Мама слышала, переживала о доченьке. А дочка слушала ее ответы, советы, утешения. Ласковые слова мамы. И хотела многое рассказать.
Рассказать о невзгодах. О недружелюбии братьев. О тщательно замаскированной, но все-таки, как кажется ей, любви папы. Она тоже его любит, но ей запрещено выражать чувства к отцу. Лишь принятие подарков, которые совсем ей не нужны. Даримые как-то стеснительно, лишь как символ мнимого внимания и напоминания, что она, его дочка, тоже живет. Говорить об ограничениях, которые папа считает оправданными. Рассказать о том, как упала с лошади, которая вдруг взбрыкнула и понеслась. Разбила коленки – сильно разбила до крови, но поднялась сама. Сжимая зубы, но не от боли – от стыда за неудачу, – гордо распрямившись, принялась успокаивать ту самую лошадь, не обращая внимания на кровь, струившуюся по худым девичьим ногам на желтую пыль и песок. Девочка видела плохо скрываемые усмешки на лицах братьев, стоящих тут же и как бы ищущих в ее побледневшем лице хоть капельку горя, чтобы утешить свое тщеславие. Она была очень гордая и защищала саму себя гордостью. Ни слезинки тогда. Нельзя тогда – в окружении ее недругов, которые выполняют роль надсмотрщиков, постоянно своим присутствием напоминающих ей о ее «вине». И она слышит их гадкие разговоры о ее умершей маме, специально сказанные громким шепотом.
Досада сыновей на своего отца за измену маме выходила своей ненавистью на сестру по отцу в виде насмешек и мелких провокаций. Ведь на ту лошадь не сел ни один из братьев, зная, что лошадь чем-то возбуждена и непокорна, но она все равно села на лошадь, чтобы доказать – она их не боится!
Вдруг стулья под ней зашатались от неловкого движения, и она полетела вниз с верхотуры. Больно ударилась об пол, ушибла сильно руку, но она не кричала от боли – не хотела, чтобы ей запретили бывать в ее подвальчике. Поднялась наверх сама, в ссадинах, прижимая обездвиженную руку к груди. И книгу – она никогда не оставляла книги свои в темноте.
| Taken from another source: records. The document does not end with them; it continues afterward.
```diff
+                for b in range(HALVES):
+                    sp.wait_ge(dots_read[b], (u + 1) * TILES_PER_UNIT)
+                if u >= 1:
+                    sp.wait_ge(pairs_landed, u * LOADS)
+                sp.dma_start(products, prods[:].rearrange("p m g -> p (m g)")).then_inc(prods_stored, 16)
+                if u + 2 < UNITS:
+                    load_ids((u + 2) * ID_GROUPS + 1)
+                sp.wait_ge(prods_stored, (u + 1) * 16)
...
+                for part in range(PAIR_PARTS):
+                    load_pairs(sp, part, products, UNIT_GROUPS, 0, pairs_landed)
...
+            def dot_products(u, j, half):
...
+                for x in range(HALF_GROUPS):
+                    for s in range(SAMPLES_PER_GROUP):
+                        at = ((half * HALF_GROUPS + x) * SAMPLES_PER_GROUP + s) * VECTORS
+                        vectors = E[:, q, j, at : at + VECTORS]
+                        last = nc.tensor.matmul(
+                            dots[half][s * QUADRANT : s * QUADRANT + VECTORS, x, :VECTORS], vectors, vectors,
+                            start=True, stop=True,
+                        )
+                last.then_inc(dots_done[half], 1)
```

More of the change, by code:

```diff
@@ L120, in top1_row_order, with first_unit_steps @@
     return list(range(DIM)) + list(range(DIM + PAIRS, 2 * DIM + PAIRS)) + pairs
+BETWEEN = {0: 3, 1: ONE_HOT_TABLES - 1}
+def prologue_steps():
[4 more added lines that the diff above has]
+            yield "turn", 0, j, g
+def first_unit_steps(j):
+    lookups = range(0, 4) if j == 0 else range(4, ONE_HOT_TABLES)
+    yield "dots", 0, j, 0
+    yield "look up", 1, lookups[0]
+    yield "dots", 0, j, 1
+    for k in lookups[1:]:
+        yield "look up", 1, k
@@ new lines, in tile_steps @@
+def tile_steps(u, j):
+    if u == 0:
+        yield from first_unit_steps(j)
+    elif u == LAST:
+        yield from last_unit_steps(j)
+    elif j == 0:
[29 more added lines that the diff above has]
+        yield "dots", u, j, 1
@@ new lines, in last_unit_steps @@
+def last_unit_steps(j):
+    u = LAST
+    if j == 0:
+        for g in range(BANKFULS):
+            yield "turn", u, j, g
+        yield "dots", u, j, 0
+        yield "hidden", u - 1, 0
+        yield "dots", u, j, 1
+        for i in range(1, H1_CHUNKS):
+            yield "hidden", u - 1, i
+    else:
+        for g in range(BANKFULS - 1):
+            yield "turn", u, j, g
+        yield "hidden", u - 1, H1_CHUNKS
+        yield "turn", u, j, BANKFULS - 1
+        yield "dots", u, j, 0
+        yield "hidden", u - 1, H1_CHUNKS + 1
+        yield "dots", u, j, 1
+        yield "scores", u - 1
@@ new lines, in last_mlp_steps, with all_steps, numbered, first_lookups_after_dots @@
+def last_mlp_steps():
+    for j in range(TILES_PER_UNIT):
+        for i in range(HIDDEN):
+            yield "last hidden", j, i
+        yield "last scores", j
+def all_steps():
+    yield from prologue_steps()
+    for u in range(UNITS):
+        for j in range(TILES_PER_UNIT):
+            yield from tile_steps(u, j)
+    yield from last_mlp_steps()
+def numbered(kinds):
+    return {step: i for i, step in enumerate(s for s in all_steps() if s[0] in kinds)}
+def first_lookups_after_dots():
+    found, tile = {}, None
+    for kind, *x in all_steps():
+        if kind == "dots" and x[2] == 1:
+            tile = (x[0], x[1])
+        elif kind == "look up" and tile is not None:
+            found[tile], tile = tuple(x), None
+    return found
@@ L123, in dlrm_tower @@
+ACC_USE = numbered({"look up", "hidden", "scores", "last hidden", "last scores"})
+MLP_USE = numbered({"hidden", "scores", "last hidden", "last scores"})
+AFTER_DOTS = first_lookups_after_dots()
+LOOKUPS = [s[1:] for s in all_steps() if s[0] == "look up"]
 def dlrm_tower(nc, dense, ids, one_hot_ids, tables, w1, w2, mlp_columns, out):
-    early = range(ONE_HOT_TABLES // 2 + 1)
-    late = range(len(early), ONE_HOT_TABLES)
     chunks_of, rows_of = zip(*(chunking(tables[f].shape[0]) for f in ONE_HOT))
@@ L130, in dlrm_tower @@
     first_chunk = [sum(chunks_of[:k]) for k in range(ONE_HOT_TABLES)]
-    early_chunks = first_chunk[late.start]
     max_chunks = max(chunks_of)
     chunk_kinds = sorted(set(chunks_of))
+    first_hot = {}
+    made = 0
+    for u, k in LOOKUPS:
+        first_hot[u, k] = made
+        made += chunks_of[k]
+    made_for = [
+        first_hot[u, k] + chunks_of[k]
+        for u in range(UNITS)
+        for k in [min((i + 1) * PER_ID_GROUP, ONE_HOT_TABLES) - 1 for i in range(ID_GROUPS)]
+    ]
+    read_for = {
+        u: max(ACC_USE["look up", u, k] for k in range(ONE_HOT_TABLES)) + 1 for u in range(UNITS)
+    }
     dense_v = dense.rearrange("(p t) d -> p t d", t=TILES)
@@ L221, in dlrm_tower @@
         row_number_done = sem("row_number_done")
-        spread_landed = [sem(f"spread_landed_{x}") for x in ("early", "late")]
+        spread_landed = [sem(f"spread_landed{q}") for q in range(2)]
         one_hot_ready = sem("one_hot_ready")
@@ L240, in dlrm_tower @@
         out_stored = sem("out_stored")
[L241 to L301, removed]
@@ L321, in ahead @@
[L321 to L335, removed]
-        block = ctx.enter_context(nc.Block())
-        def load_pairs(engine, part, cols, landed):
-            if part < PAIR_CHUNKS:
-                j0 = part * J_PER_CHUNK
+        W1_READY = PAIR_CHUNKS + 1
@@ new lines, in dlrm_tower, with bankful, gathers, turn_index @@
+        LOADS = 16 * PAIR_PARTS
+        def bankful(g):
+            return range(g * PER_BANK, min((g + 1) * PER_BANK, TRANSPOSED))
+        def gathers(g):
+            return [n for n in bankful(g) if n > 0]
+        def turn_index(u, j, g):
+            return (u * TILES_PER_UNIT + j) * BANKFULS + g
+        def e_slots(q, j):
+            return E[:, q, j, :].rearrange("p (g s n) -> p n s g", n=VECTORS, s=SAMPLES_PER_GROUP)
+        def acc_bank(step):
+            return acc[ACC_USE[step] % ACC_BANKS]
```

То, что сломала правую руку, ей не принесло какое-то неудобство, ведь ее левая – она такая же умелая, как и правая, вот когда пригодилось ее «проклятие».
Детские кости быстро срастаются – рука вновь стала послушной. И Рами опять, спустившись в подвал, ставила стулья в пирамиду и тянулась к окну. К маме. И небу.
Однажды вдруг из ослепительного света от окна она увидела пушинку, плавно опускающуюся к ней прямо на ладошку, подставленную под это невероятное чудо. В подвале! Пушинка! Но окно закрыто, в нем стекло! Пушинка искала ее! Летела к девочке и легла удобно, на дрожащую от ощущения волшебства протянутую ладонь девочки. Она боялась выдохнуть, чтобы не исчезло это чудо. Это от мамы! От нее! Она там, тут, здесь, со мной!